Friedländer was the third and last son of Raphael Israel Friedländer and Betty Friedländer née Wagner. Prior to moving to Hamburg, Friedländer's father worked as a merchant. After the move however, Raphael joined a guild of professional lithographers and opened a small lithography shop. Friedländer first received informal training at his father's shop and in the summer of 1865, went to Berlin for more formal instruction. By 1868, Friedländer was apprenticed to top German lithographers. In 1872 Friedländer returned to Hamburg and began working as an independent printmaker. On 1 April 1875 he married one Sarah Berling, also from Hamburg, under Jewish rites.

After his father died, Friedländer inherited his old lithographic press and set up shop in the St.
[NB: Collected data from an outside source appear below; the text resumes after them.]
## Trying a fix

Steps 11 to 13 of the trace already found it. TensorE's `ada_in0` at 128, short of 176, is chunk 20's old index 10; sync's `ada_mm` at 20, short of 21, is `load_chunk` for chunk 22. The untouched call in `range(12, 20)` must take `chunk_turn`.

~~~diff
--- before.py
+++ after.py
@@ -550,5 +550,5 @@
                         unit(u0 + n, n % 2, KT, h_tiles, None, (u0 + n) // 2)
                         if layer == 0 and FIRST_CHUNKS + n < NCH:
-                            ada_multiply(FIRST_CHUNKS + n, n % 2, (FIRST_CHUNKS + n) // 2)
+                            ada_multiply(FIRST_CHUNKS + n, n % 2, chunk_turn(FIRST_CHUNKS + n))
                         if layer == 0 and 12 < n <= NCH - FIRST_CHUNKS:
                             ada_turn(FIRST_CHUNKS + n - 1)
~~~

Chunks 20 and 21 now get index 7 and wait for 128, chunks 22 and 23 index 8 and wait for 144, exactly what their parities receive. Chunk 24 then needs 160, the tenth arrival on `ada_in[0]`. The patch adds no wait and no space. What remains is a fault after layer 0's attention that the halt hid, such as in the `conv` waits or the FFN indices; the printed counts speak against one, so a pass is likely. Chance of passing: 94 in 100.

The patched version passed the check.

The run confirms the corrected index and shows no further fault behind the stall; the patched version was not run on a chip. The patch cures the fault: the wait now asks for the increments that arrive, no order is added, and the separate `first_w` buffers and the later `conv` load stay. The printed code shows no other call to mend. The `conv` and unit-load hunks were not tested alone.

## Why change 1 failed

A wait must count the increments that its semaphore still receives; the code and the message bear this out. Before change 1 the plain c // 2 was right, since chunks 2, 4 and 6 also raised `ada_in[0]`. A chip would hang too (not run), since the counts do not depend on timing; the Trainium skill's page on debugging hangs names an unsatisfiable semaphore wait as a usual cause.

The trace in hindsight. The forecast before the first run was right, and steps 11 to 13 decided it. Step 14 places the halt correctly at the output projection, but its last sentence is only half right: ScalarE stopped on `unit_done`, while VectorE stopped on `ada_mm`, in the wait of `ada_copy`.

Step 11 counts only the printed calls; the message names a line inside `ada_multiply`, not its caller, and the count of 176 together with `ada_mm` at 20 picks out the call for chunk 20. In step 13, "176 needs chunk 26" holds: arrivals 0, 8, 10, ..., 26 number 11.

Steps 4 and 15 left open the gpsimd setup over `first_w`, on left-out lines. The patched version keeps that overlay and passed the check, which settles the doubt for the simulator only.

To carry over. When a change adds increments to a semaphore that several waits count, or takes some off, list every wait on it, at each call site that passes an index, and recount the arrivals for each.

Pauli quarter of Hamburg. He initially concentrated on label printing for kolonialwaren and delikatesswaren (types of gourmet grocers). Friedländer's shop was located nearby to the Spielbudenplatz, an area of numerous beer halls, vaudeville theaters, music halls and other exhibition spaces. Deciding these presented a better business opportunity, he abandoned label printing and focused instead on selling posters to these businesses utilizing the complex four-color lithographic process he had learned in France. Friedländer breakthrough moment came when he received large orders of posters advertising Carl Hagenbeck's animal shows in 1883 and 1884.
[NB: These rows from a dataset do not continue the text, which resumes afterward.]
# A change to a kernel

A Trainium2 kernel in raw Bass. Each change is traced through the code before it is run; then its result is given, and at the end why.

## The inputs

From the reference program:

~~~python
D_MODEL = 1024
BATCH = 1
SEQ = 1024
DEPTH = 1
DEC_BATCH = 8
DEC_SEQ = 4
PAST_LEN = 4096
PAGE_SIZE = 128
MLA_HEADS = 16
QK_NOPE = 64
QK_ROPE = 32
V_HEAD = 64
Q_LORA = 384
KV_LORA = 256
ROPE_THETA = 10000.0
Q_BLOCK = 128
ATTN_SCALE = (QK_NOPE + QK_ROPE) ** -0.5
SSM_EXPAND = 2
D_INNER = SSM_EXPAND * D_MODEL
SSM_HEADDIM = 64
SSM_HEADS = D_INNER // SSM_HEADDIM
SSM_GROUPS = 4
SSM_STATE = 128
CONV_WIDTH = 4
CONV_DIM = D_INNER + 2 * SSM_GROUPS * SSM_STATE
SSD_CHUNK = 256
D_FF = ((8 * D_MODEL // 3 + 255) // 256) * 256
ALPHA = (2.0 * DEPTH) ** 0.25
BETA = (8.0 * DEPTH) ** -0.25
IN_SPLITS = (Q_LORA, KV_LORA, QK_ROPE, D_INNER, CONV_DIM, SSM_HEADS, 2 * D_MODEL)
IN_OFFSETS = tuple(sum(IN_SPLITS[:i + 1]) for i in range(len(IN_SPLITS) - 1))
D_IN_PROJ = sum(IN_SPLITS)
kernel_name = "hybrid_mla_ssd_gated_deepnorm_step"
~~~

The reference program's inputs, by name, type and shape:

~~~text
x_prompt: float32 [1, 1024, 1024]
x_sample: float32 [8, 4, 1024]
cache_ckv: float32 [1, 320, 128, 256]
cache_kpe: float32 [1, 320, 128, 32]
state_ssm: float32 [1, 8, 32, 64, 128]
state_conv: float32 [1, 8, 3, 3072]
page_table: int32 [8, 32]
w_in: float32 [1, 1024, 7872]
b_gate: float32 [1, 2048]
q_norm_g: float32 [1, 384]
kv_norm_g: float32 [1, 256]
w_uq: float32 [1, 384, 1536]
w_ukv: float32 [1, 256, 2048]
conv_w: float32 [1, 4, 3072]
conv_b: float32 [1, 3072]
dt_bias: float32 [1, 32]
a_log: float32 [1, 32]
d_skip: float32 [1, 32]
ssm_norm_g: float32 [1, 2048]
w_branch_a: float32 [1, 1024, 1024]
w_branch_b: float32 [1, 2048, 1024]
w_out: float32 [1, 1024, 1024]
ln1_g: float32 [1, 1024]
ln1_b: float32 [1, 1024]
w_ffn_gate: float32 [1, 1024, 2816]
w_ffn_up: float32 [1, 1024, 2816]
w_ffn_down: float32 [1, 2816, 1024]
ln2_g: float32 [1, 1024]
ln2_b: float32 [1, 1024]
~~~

To accommodate his growing business needs, in 1884 Friedländer purchased a photolithographic press capable of making 600 prints per hour. In the following years he expanded his business and its machinery to include manuscript publishing capability. The addition necessitated a move to a larger space which transpired in 1887. In 1890, Friedländer published the first issue of Der Kurier ("The Courier"), a magazine founded by his publishing house, which concerned matters of interest for showmen, traders, circus workers, vaudeville and stage performers, and related professions. In 1891 Der Kurier was run full-time by Adolf Fischl. In 1901 it was edited by Max Cohn but ceased publication that same year. The following year Friedländer established, Der Anker ("The Anchor"). Billed as an international trade magazine for showmen and artists, it operated from 1902 to 1928.
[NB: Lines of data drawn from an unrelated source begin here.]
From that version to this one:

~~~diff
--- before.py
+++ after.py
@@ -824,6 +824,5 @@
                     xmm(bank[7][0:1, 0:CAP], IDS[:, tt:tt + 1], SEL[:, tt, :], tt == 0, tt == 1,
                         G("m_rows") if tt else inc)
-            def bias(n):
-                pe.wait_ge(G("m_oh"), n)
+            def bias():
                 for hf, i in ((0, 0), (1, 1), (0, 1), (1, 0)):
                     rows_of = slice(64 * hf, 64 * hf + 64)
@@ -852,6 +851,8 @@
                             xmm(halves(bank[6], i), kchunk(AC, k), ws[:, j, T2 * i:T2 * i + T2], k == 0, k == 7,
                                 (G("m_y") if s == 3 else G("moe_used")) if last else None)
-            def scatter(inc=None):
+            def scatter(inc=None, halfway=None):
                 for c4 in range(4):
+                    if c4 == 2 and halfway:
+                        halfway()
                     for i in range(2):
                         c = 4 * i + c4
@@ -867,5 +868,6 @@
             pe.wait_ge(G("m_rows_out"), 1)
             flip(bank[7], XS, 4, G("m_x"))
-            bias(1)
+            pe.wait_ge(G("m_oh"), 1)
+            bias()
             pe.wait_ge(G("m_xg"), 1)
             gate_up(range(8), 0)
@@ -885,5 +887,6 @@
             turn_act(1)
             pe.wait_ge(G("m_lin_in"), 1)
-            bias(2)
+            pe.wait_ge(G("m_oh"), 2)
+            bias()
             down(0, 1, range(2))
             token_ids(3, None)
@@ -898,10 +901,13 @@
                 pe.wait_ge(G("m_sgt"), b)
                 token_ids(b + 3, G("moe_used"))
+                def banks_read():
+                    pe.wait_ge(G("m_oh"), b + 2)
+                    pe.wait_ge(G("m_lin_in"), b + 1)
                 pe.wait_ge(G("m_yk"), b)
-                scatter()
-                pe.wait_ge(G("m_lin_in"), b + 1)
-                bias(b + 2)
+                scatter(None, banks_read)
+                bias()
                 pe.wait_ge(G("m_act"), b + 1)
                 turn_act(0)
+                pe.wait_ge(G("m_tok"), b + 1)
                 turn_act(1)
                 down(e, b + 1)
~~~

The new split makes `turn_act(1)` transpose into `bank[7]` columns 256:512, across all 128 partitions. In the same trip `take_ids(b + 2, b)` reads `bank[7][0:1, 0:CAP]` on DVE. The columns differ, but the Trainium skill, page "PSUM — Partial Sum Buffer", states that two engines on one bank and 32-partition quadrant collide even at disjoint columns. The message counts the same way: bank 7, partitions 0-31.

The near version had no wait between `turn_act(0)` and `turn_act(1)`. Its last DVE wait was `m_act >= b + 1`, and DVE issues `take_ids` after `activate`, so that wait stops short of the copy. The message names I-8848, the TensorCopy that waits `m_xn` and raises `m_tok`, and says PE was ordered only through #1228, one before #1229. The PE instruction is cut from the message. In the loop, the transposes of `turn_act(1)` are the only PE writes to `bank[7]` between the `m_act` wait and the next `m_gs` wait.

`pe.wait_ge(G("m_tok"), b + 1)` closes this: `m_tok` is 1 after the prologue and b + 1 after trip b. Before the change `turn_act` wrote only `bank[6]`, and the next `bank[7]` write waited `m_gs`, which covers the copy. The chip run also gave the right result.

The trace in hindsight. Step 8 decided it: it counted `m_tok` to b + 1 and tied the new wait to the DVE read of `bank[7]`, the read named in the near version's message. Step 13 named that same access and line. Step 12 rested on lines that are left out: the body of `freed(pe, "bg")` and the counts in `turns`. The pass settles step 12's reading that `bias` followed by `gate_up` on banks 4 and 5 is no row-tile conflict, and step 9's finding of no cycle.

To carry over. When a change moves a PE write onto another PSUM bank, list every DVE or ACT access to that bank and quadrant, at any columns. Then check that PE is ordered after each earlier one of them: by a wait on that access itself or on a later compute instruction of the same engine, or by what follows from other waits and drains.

From the mid-1890s Friedländer also printed postcards, a new medium that was in particularly high use by circus workers and artists. His main business was, however, poster printing. Starting in the early 1890s, Friedländer printed approximately 100 different posters designs annually. By the turn of the century the number had doubled. Friedländer died on 7 July 1904. According to his obituary appearing in the 9 July 1904 issue (No. 159) of the Hamburg Generalanzeiger (The Hamburg General Gazette), his death came about "nach langem schweren Leiden" ("after very severe suffering").

== Friedländer's press, 1904 to 1935 ==
After his death, Friedländer's sons, Ludwig Friedländer (1877–1953) and Max Otto Friedländer (1880–1953) took over his company's operations. When World War I broke out in 1914, the entertainment industry came to a virtual standstill, which had a concomitant effect on the need for the company's posters. Print volume rose in the 1920s, but then fell off sharply to a level of about 100 poster designs per year as a result of the Great Depression.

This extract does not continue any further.